A supervisora técnica do Hemocentro Regional de Picos, Ludmilla Alencar, destacou em entrevista ao Grande Jornal - veiculado pelas rádios Grande Fm e Difusora de Picos - a relevância da doação de medula óssea para salvar vidas e a necessidade de ampliar o número de voluntários cadastrados.
“Existem muitas doenças hematológicas e cancerígenas cuja cura será através da doação da medula. Infelizmente, ainda temos pouca adesão. Este ano, só tivemos 36 cadastros”, afirmou.
Requisitos para ser doador
Segundo Ludmilla, para se cadastrar é necessário estar em boas condições de saúde e ter entre 18 e 35 anos. Após o cadastro, o voluntário permanece ativo no banco de dados até os 60 anos.
“O cadastro vale por até 60 anos e é mundialmente compartilhado. Caso haja compatibilidade, o INCA entra em contato com o doador para confirmar o interesse e realizar novos testes”, explicou.
A supervisora ressaltou que a medula é responsável pela produção de células sanguíneas e que sua doação pode ser decisiva para pacientes com doenças graves.
“A doação de medula vai dar qualidade para aquele paciente que não está tendo produção de células boas. Já a doação de sangue é mais simples e resolve casos imediatos, como acidentes ou cirurgias”, disse.
Processo de cadastro e compatibilidade
O cadastro pode ser feito durante a doação de sangue, com coleta de uma pequena amostra. Os dados genéticos ficam armazenados no Redome, banco nacional e internacional de doadores.
“Encontrar um doador compatível fora da família é 1 em 1 milhão. Por isso, cada cadastro é uma esperança de tratamento para quem precisa”, destacou.
Quando há compatibilidade, o INCA convoca o doador e custeia todo o processo. A medula retirada se regenera rapidamente.

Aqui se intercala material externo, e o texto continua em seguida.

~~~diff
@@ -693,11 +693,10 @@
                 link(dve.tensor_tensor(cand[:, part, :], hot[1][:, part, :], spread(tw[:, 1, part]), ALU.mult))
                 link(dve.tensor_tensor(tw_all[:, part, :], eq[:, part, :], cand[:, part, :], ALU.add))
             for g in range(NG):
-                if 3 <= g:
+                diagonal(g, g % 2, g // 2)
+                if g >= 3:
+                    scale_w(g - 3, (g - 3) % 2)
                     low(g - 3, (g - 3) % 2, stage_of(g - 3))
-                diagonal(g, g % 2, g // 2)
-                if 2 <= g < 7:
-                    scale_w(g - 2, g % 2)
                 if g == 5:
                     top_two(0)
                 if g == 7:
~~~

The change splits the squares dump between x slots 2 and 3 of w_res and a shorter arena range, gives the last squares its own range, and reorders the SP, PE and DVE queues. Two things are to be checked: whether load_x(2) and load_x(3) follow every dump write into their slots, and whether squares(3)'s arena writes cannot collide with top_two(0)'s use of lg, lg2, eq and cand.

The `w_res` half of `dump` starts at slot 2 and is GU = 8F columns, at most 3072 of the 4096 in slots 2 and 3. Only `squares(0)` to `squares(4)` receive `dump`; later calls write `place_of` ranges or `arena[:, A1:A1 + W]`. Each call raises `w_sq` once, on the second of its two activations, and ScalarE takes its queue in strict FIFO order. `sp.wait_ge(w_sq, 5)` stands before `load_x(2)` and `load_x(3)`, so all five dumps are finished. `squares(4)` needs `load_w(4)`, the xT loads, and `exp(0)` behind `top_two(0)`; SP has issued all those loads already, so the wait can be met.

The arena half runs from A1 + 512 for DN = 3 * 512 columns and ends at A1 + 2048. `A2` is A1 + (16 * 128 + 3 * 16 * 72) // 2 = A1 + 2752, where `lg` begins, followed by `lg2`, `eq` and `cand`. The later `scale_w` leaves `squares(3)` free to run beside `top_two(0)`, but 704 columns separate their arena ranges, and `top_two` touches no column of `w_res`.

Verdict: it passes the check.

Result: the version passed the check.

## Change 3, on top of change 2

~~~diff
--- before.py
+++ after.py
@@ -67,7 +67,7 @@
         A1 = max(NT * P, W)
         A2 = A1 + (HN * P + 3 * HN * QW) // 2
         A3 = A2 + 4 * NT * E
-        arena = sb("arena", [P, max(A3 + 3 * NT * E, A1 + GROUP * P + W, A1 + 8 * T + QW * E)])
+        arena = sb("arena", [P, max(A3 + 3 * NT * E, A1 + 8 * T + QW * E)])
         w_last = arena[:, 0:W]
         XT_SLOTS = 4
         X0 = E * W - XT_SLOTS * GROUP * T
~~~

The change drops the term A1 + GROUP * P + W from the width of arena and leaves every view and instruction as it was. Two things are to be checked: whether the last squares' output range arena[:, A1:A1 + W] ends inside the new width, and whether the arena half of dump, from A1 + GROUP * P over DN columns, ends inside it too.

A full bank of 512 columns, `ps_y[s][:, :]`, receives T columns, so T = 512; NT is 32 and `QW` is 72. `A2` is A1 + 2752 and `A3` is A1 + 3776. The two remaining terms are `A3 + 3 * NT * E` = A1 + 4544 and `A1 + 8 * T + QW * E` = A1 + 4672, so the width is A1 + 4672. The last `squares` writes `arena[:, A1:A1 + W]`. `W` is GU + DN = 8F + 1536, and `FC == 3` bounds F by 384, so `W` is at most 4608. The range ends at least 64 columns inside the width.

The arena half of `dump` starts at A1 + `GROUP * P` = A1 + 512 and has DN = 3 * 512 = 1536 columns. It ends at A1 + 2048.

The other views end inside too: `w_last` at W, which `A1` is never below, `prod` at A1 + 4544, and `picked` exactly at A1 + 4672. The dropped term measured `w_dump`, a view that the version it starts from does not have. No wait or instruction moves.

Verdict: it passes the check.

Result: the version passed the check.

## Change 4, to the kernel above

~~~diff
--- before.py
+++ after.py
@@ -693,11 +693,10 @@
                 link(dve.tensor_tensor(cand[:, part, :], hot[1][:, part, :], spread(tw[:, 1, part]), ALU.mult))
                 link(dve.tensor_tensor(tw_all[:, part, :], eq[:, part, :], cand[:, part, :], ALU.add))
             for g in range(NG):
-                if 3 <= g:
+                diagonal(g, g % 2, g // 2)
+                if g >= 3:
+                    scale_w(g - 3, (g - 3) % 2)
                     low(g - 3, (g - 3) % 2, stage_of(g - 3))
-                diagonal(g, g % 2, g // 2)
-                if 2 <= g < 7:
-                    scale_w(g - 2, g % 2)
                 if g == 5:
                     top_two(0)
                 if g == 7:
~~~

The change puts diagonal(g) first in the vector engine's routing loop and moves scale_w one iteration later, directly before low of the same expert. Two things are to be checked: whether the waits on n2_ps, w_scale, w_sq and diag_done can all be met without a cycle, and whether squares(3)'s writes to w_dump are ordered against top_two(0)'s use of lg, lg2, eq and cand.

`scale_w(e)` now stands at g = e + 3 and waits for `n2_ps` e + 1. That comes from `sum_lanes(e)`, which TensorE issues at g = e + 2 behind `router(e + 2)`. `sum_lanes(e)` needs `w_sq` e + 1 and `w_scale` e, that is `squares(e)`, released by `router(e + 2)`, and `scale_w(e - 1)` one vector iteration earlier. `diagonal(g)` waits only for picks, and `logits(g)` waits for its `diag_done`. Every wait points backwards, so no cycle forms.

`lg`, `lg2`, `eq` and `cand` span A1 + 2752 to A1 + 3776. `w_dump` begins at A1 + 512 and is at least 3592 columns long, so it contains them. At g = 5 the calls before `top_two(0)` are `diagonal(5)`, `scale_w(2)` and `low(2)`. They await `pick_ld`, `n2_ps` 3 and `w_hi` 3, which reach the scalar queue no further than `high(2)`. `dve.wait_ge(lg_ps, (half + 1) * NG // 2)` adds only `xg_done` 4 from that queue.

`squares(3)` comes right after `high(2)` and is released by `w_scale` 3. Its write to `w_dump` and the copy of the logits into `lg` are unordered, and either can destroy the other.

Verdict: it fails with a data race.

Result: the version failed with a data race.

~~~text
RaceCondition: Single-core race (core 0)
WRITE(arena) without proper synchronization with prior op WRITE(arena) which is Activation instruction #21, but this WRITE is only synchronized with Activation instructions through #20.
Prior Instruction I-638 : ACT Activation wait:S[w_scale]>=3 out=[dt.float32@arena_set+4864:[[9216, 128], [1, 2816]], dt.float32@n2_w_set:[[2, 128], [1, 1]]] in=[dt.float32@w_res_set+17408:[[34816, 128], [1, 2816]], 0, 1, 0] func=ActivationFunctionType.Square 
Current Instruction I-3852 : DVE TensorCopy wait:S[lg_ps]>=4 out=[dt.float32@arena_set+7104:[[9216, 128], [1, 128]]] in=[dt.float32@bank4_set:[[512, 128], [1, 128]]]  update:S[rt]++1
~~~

“Em um mês o doador já está bem. É uma doação simples em comparação ao receptor, que precisa de cuidados intensos para evitar rejeição”, explicou Ludmilla.
A supervisora reforçou que a doação de medula é um ato solidário feito em vida e que pode transformar destinos. “Muita gente tem medo, acha que dói ou que é uma cirurgia grande, mas não é. É mais simples e rápido do que se imagina e faz uma grande diferença na vida de quem precisa”, concluiu.